Crackdown Ordered on Illegal Parking Lots
When Suzanne Mohr Coleman and her boyfriend, Christopher Barth, arrived at the Los Angeles Coliseum for an evening motorcycle race June 7, they found what hundreds of thousands of visitors to the stadium over the years have: Full parking lots.
“They said they were full and told us to keep going,” Barth recalled Wednesday.
They began the hunt for a parking space elsewhere, finally choosing a curb-side spot on a side street southwest of the stadium--a place near where the 16-year-old Miss Coleman would be robbed and fatally shot hours later as the confused and lost Orange County couple tried to make their way back to their vehicle.
Miss Coleman’s death has focused new attention--and demands for action--on a decades-old parking problem at the Coliseum--a facility that attracts up to 25,000 vehicles for major events but has only 5,800 auto spaces available on the grounds. Several thousand additional spaces are available at the University of Southern California and in nearby parking lots, but officials say it is still only a fraction of what is needed.
In an attempt to accelerate action on new parking structures and improved management of available parking in the area, Coliseum area Councilman Robert Farrell this week won approval of an order for city inspectors to crack down on property owners near the stadium who for years have illegally helped fill the parking gap and earned extra cash by renting parking space on their lawns, driveways and yards.
Police say narcotics and gang problems in the residential areas near the Coliseum have increased the need for a more secure and organized system of parking. Sgt. Tim Tyree, adjutant at the LAPD’s Southwest Division, noted that Barth and Miss Coleman parked on a street in a “pocket of narcotics and gang activity” that has troubled officers for years.
“Ultimately, it would be helpful if you could eliminate all private property parking as well as on-street parking during special events,” Tyree said.
Farrell, who has long pushed for elimination of private property parking, said Miss Coleman’s “tragic death just pushed me to act.”
The yard parking “is a violation of the zoning code. It’s not done in Westwood or around Dodger Stadium. . . . That’s a blight-inducing thing (that) gives the perception that anything goes in certain areas of Los Angeles.”
Farrell insisted that the enforcement effort would not begin until other measures to deal with the parking shortage are implemented--including proposals to expand shuttle service to remote downtown area lots and more special RTD bus service to the stadium from outlying park-and-ride lots.

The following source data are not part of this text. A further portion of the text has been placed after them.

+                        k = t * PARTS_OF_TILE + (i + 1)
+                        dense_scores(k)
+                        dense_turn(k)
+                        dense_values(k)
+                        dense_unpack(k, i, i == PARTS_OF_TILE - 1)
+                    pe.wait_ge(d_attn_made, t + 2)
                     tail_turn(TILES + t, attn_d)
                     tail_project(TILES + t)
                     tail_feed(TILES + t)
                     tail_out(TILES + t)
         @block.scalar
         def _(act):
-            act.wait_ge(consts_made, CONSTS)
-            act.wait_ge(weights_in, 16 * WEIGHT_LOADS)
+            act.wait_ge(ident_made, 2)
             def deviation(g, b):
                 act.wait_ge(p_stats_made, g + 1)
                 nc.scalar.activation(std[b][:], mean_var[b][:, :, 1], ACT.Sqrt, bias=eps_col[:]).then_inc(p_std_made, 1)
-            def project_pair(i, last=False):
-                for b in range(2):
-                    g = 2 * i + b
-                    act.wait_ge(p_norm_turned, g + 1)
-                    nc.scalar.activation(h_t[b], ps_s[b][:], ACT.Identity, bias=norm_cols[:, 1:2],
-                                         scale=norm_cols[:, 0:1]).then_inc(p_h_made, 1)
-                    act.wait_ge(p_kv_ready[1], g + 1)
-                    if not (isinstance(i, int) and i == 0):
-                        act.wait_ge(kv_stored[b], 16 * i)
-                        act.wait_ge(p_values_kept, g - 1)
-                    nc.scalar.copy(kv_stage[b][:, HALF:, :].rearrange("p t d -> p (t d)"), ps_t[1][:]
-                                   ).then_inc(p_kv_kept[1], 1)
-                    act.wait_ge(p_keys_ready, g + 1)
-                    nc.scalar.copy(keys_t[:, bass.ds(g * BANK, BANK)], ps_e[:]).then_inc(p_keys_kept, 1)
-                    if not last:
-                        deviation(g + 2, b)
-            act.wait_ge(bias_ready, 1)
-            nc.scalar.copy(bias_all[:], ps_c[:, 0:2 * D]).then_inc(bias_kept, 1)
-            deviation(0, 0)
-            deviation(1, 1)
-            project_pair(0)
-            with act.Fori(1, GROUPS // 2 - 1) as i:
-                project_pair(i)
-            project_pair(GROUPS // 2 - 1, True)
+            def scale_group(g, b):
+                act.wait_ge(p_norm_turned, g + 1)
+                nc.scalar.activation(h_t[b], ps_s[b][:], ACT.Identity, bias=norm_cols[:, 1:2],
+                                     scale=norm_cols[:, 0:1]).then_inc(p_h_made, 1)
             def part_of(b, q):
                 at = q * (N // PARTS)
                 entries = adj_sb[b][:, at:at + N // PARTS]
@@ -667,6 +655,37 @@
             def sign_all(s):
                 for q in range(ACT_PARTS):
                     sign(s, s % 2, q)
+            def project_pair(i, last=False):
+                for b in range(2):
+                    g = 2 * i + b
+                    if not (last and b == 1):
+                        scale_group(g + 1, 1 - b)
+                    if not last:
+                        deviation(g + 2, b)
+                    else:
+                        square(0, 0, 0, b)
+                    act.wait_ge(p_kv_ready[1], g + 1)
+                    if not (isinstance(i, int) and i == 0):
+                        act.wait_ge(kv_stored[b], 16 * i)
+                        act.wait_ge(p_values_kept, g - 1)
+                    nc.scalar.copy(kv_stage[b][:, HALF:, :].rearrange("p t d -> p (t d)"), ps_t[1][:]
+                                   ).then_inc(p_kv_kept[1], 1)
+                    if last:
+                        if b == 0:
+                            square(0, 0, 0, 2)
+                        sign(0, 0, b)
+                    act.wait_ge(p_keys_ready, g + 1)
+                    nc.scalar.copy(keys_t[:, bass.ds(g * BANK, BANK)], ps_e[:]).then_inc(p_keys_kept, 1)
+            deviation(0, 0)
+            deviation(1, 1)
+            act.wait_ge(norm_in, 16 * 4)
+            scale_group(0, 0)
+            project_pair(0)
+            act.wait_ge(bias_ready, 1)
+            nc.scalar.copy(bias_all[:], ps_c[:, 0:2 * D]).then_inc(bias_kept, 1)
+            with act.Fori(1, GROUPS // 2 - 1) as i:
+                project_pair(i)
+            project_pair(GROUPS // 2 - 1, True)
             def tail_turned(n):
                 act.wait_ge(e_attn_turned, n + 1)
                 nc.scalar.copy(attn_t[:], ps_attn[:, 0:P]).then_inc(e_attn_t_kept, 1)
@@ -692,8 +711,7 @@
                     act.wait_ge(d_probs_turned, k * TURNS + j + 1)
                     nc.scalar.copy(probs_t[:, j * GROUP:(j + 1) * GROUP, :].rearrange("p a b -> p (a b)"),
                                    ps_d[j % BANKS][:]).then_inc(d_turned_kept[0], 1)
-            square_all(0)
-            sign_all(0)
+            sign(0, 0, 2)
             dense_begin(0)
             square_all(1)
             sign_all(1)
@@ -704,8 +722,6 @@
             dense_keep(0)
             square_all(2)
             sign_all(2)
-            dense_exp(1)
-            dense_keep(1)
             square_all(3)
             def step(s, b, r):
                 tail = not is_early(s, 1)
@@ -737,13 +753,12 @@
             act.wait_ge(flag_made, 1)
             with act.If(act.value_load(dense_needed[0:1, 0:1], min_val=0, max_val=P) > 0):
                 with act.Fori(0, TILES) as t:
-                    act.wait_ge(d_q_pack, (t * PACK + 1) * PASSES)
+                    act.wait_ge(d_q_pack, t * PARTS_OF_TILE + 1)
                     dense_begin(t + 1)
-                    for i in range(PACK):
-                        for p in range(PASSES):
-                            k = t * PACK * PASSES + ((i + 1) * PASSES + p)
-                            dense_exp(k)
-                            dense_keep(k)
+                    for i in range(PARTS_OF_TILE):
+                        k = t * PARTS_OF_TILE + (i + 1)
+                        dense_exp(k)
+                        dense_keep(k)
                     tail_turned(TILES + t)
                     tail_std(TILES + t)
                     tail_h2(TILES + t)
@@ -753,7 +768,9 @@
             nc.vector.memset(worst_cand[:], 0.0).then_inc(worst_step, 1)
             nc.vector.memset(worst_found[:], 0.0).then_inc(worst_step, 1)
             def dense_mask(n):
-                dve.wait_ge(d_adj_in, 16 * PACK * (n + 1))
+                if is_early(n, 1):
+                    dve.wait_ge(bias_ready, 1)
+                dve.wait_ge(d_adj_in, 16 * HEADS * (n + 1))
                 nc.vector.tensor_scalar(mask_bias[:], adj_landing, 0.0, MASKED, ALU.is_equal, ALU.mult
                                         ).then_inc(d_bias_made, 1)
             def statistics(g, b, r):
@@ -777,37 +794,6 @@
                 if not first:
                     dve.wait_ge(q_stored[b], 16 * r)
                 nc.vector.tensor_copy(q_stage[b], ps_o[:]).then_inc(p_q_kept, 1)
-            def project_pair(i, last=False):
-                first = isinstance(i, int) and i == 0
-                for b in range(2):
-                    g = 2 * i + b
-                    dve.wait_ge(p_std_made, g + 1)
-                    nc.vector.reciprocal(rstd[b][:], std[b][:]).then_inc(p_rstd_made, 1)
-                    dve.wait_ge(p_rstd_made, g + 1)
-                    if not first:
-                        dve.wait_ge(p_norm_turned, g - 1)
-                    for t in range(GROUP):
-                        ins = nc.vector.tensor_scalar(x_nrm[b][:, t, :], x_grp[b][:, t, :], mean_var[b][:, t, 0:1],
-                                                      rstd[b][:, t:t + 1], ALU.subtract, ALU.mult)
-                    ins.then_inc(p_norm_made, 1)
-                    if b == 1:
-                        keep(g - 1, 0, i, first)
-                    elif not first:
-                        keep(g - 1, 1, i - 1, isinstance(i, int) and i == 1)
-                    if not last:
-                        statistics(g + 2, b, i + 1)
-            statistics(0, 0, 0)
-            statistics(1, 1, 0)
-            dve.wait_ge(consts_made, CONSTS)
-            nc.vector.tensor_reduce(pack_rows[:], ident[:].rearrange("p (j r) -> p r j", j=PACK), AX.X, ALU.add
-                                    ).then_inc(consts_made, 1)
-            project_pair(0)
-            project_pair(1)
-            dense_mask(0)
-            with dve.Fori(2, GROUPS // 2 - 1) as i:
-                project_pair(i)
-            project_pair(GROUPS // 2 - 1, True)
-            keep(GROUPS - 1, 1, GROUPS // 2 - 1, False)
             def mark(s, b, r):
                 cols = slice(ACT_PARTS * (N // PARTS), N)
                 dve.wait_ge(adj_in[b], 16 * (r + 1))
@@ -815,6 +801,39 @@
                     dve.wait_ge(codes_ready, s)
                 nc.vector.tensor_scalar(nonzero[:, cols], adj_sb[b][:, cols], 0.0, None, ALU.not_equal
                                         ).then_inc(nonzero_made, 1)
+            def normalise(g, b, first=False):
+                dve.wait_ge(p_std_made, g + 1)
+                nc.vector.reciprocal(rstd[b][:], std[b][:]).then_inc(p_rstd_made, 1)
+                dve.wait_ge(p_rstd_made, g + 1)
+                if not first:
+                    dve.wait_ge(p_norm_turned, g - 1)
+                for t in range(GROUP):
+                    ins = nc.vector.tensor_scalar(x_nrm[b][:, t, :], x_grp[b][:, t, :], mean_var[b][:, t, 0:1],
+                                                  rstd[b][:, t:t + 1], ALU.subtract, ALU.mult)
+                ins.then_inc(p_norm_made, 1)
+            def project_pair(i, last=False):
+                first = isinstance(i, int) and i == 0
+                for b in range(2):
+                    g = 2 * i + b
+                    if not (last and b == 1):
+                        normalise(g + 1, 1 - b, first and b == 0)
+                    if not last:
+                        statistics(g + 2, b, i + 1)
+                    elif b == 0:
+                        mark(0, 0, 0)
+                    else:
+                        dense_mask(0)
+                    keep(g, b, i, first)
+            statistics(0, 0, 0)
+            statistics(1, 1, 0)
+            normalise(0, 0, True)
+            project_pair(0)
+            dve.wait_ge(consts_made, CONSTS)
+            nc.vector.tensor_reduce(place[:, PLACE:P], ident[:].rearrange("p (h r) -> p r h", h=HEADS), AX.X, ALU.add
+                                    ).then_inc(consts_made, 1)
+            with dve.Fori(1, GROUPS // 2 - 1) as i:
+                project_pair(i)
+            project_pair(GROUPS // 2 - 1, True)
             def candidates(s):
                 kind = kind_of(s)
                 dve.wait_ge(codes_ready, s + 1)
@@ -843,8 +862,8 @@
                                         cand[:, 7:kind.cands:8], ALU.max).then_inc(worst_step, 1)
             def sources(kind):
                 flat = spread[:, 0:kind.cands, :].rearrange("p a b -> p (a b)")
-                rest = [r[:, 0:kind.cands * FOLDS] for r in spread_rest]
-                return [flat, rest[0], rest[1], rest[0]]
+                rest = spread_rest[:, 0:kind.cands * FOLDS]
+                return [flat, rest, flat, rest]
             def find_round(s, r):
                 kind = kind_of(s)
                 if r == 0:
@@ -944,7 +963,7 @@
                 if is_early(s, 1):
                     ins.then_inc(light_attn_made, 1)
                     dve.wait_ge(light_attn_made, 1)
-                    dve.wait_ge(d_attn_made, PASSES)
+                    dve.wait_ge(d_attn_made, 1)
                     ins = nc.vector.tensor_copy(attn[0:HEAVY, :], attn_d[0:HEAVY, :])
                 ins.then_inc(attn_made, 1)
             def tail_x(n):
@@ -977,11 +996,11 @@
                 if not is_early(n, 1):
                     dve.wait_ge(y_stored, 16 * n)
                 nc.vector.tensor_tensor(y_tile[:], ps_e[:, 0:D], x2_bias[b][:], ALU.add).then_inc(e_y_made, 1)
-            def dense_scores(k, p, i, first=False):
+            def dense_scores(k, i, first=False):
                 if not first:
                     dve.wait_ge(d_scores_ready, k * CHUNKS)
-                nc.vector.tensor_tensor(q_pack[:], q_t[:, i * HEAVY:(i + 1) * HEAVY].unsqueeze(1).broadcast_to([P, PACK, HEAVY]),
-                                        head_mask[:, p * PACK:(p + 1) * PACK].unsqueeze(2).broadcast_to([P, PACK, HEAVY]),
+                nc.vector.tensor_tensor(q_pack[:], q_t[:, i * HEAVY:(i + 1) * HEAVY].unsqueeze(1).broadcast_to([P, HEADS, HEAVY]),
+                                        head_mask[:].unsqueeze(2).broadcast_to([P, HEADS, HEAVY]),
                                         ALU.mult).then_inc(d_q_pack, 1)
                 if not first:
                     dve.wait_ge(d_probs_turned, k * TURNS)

James Hardy, who has been general manager of the Coliseum for 14 years, said plans have been under study for several months to build parking structures that could ultimately add 15,000 additional spaces at or near the Coliseum.
He said be believes Miss Coleman’s death will speed up those plans because it “has focused attention on the crying need for expanded parking facilities.”
There has never been a serious attempt to expand the parking before, Hardy said, “because the powers that be haven’t deemed it important enough to provide the money.” He was referring to the city, county and state agencies represented on the Coliseum Commission. Meanwhile, reaction to Farrell’s proposed crackdown has been mixed. Some neighborhood residents, who rent the parking spaces for prices that range from $5 to $20 depending on location and event, objected, saying that they rely on the additional income from parking and that they are offering a needed service.
“They’re taking food out of my children’s mouths,” said Gloria Novoa, 24, who rents space in her yard a few blocks south of the stadium. “It’s a dumb idea because when people leave cars here, we guard them. We stay up late until all the cars are gone.”
But Adolfo Gutierrez, a homeowner who rented parking space in his yard during the Olympics, agreed with Farrell. Gutierrez has obtained city Redevelopment Agency assistance to upgrade and expand his duplex and wants to see the residential area improve. He said that the traffic congestion and jamming of cars on lawns make for safety problems, and that visitors to Coliseum events often return late and drunk, disrupting the neighborhood.
“The neighborhood is safe, but not if you’re an outsider,” he said.
Some City Council members and police officers also have expressed concern that if the crackdown on parking on private property takes effect before other steps are taken, it will worsen security problems by scattering Coliseum patrons over a broader distance.
Barth, an 18-year-old Fountain Valley resident, said he and Miss Coleman intentionally sought a parking place farther from the stadium to avoid areas where they saw “people breaking into cars” and “all the crowds and all the people begging us to park on their lawns.”